We can rest assured that school, neighborhood, and friend choices can be altered and adapted as our children grow and, ultimately, our kids will be all right.

Then there are the rock and hard place decisions, the ones that don’t have a clear outcome or goal, or one that is unattainable.

This is where I’m at with my son’s seizure plan.

If I put my son on daily medicine I run the risk of altering his personality irrevocably.

Seizure meds alter one’s brain, that is their intention and result. My boy – bright, cheerful, communicative, funny, cooperative and social – may turn into a different child entirely.

Or maybe not. The point is, I don’t know.

However, when we only have a rescue med it means he is going to suffer from seizures, and when he does he will suffer both during the event and after.

Something I’ve had to come to grips with in my adult life is that sometimes, there isn’t a good option.

You are simply choosing the lesser of two evils, and it’s going to feel horrible. There is no way around it.

This is the responsibility you take on as a parent and the best decision I can make for my child is to accept that responsibility.

Rock, hard place, or not.

2020: Let’s be resolved

Fresh starts, don’t we love them?

A new year begins and everyone wants to talk about working on themselves, their goals, their careers, etc.

I hate to bear bad news but the changing of a calendar year is arbitrary; we can set goals for ourselves any time we want.

That second half is the good news! This year I realized that having goals helps me see my son’s progress, so it would probably help me, too.

Here are some specific goals I’ve set for myself this year.

Take more pictures with my kids

This is a priority. I’m usually behind the camera, not in front. I’m going to get over my weird guilt about asking strangers to snap a photo so that I can have more visual memories with me in them!

Return messages to medical or education team members within two days

This goal reminds me that I need to respect other peoples’ time more. I usually fall into thinking that “I’m just too busy” to return calls or e-mails, but it’s simply not true. Every evening, before I settle into recreational time, I will return any messages outstanding.

Set boundaries with my friends

I have the best friends; they are not demanding, judgmental, or anything other than understanding and kind to me and my children. It’s natural to want to spend a lot of time with them! But arranging meet-ups last minute stresses me out. Regular play dates, on the same day each week, will help us feel less anxious.
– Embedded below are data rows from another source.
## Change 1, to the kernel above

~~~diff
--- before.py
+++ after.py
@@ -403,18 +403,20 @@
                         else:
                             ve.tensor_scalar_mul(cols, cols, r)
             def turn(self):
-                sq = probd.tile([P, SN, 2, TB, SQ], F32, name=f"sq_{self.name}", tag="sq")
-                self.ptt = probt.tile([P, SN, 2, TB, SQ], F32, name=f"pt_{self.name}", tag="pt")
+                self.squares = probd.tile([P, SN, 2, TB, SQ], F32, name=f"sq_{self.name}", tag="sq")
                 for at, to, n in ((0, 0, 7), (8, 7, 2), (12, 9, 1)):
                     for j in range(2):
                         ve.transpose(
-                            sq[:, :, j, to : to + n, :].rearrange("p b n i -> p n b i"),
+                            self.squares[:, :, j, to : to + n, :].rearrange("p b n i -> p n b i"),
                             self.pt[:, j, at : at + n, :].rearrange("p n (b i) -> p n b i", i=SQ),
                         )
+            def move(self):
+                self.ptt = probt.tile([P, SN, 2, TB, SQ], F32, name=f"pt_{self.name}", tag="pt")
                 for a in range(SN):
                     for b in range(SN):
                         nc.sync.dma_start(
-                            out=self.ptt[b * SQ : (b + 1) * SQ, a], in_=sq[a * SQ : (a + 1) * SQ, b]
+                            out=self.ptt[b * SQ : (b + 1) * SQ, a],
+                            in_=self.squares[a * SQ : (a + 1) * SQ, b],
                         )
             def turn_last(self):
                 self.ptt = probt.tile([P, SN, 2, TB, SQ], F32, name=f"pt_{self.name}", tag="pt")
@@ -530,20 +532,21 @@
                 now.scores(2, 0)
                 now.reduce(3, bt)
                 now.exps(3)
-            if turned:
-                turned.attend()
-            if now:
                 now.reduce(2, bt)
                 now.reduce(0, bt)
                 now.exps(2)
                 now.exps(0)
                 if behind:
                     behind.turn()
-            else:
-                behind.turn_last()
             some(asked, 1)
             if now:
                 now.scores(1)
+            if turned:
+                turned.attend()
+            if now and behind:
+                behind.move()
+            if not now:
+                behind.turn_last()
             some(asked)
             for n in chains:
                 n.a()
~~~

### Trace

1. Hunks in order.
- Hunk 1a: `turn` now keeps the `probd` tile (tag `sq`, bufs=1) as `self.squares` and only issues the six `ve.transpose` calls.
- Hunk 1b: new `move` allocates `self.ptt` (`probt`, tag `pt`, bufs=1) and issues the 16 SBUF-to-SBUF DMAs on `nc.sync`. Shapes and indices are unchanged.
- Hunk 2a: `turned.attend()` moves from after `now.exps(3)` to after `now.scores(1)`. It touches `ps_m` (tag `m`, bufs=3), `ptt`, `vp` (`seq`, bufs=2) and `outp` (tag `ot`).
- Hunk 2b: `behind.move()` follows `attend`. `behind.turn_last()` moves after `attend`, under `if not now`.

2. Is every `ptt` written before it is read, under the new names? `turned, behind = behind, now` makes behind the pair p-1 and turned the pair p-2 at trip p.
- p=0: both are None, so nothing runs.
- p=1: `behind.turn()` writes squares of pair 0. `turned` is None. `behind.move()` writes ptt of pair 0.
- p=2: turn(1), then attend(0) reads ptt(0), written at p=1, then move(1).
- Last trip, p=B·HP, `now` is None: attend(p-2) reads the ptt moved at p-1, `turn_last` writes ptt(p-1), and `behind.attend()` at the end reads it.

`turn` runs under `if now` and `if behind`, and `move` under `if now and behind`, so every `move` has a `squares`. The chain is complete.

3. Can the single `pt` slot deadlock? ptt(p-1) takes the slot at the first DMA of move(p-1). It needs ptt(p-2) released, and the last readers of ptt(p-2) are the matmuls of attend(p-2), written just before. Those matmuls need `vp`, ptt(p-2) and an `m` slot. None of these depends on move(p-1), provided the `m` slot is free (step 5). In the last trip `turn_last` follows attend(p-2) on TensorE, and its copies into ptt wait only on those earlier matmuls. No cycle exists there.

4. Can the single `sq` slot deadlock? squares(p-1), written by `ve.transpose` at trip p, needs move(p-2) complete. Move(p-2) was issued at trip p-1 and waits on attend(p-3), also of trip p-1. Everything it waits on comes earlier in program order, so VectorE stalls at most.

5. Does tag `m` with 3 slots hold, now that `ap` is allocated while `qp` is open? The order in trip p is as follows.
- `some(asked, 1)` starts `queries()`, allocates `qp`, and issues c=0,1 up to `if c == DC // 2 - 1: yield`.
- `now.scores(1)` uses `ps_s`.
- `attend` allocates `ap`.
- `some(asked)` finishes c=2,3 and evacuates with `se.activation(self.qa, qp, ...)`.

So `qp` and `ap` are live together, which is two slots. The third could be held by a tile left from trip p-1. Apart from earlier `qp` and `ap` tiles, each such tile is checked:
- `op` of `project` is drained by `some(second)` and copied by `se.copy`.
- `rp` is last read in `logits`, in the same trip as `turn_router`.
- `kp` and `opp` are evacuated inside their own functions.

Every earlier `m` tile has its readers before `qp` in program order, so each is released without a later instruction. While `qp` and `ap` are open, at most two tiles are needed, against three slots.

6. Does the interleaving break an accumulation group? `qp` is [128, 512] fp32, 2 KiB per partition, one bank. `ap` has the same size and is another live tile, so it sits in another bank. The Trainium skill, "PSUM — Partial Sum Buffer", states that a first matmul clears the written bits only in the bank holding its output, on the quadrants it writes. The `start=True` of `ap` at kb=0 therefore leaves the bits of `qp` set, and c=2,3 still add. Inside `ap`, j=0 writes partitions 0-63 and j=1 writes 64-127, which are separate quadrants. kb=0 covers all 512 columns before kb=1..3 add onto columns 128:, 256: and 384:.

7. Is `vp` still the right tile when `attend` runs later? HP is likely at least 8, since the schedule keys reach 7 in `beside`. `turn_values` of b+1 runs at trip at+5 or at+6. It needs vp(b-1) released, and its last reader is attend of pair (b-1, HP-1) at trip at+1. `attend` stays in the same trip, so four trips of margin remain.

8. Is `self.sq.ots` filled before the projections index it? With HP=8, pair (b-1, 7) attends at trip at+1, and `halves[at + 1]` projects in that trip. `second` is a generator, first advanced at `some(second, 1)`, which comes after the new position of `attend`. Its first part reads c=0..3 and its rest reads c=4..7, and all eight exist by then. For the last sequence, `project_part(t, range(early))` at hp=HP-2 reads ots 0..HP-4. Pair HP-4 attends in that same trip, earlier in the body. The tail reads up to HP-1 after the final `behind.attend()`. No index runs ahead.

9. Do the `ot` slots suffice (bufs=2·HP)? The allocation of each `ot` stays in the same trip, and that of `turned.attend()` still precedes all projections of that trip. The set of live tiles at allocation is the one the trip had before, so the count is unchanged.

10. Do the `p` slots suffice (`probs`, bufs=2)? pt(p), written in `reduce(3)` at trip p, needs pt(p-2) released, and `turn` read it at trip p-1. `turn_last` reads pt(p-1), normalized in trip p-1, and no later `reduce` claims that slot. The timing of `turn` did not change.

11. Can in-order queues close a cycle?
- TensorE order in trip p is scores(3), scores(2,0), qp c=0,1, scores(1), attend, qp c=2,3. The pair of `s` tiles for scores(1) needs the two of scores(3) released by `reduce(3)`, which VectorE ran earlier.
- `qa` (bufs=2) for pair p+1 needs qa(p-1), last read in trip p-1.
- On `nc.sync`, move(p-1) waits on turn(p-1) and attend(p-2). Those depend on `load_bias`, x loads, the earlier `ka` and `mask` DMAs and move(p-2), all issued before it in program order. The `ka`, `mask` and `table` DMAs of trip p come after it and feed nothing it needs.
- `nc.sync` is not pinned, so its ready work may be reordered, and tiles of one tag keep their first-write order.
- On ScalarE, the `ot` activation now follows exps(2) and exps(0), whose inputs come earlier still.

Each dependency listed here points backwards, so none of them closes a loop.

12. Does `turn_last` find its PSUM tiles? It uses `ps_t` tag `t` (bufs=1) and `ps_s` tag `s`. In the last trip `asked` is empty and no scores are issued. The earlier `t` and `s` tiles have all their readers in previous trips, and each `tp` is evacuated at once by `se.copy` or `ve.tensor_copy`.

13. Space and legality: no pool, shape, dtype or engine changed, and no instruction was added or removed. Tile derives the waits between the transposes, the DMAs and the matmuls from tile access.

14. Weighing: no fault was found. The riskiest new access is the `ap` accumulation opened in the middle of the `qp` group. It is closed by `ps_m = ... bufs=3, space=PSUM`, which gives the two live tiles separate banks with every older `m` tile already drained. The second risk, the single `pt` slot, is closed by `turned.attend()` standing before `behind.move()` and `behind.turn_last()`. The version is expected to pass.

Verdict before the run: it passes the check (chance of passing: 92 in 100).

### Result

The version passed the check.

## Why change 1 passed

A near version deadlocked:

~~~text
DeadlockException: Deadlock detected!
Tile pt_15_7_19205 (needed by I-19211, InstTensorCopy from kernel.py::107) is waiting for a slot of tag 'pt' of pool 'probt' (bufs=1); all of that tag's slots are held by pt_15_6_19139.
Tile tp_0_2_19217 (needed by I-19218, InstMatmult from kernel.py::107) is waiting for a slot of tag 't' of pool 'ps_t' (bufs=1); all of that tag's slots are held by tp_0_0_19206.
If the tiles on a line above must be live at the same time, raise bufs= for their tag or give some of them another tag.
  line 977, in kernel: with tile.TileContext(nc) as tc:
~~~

Attend to my basic needs every day

This one should go without saying, but honestly I do not take very good care of myself. And that doesn’t make me holier-than-thou; on the contrary, it’s very unwise. When I neglect my own needs for respite and attending to my interests, I begin to resent my role as a caregiver. I resolve to find time each day to do something good for me, whether it’s reading a good book, going to bed earlier, exercising, or doing something creative.

Write down when we have a good day

This is crucial. It’s so easy to get bogged down in the bad days, so I need a visual reminder of when something good has happened! I’d love to look back at the end of 2020 and read about all the wonderful things that we experienced, big or small.

Hopefully, I can stick to these goals and make this year more meaningful.

Respite care is a Win-Win-Win

Oh, respite care, how I love thee. Let me count the ways!

It normalizes the “special” out of special needs; when you see more kids who are moving/communicating/behaving/eating/playing like you, you’re not so different from everyone after all.

Everyone needs to feel they belong somewhere.

It gives my daughters and I a chance to do things my son can’t do – and I don’t feel guilty about either a) refusing to go anywhere where he can’t play, or b) bringing him to places he won’t have fun in because he can’t participate in the activities.

He plays with friend peers and genuinely has a good time while we do something we genuinely enjoy.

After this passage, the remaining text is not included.